Fathom : When to Call an Inspection Specialist

It is your buyer’s usual duty of care to hire an inspector on a contracted property. But how do you know when a specialist for a particular trade should be consulted for a closer look? The main systems of a home are big bucks, so if any aspect of the home requires further attention, protect your client by hiring a specialist.

The initial inspection

Even if a house is almost new, an appraiser will find some shortcomings. Your buyer doesn’t have to rush into nickel and dime, especially simple wear and tear. This will irritate the seller and unnecessarily delay the transaction. However, if the inspector does discover a problem with any of these important household components or systems, it is advisable to hire a contractor in that trade to take a closer look.

The basis

Simple settlement is expected, but it is time for a foundation repair company to do a detailed assessment if there are signs of real shifting. These include:

  • Diagonal cracks on inside or outside walls.

  • Cracks that run through bricks, not just the mortar around them.

  • Doors and windows that stick.

  • Sloping floors.

The roof

Have a roofer check if the appraiser determines:

  • Shingles that are missing, cracked, or have lost most of their gritty coating.

  • Missing or intermittent flashing.

  • Proof of leaks in the attic and / or on ceilings just below the roof.

Electrical systems

As building codes updated the standards, electrical defects have become quite common in older homes. Homes built before 1980 may still have dangerous aluminum cables that need to be removed. A house should have breaker boxes, no fuses, and earth leakage breaker (GFCI) sockets in kitchens, bathrooms, and anywhere that uses water.
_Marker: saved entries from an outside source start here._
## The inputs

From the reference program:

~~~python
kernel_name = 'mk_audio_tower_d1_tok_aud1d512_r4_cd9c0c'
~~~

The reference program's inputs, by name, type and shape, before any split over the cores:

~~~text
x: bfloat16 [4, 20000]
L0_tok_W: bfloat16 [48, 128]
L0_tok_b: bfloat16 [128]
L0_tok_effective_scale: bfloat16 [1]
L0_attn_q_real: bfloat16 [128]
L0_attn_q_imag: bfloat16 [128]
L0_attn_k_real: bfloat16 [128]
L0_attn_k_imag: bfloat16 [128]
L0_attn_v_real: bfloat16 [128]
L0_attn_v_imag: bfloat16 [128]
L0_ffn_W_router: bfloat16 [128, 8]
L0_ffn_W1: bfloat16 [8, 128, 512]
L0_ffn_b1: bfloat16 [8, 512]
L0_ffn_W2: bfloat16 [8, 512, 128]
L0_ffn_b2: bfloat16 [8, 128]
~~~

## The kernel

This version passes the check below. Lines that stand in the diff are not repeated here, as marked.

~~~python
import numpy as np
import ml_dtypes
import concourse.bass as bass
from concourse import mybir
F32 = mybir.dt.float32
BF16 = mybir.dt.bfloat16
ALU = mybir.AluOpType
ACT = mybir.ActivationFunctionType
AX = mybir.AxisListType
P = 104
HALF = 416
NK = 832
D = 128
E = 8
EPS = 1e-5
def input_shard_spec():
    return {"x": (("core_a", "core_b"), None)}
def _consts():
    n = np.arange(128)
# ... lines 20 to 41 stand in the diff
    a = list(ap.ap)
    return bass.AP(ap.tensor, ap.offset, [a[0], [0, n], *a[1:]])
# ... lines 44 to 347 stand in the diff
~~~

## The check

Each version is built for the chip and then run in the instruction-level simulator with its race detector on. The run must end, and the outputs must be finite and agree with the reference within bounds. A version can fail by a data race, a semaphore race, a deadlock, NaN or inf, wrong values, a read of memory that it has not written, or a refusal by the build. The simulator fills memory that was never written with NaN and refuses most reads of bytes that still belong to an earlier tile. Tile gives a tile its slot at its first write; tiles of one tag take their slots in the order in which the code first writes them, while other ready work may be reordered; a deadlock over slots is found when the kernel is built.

All-electric outlets should have a left slot that is larger than the right. The house’s fire alarms should be hardwired into the electrical system and connected together in a circuit. If the general home inspection reveals that any of these components are defective, contact a professional electrician to estimate the cost of the upgrade.

Heating and air conditioning

Major repairs may be due when the heating and air conditioning (HVAC) is 20 or more years old. Contact an HVAC specialist with a quote to upgrade the system if:

  • A thermometer indicates that the vents are not cooling or heating sufficiently.

  • The oven has a wobbly heat exchanger.

  • The condenser cooling fins are dented and dirty.

  • The thermostat is an old analog model.


Like electrical installations, plumbing is an important residential system that easily fails to meet the newer code requirements. Have an installer check the system if it is at least 20 years old and has never been upgraded. If the house was built in the 1960s or earlier, the main drain line between the house and the city sewer should be inspected with a camera, as older pipes are made of galvanized metal, which will break down and crumble over time.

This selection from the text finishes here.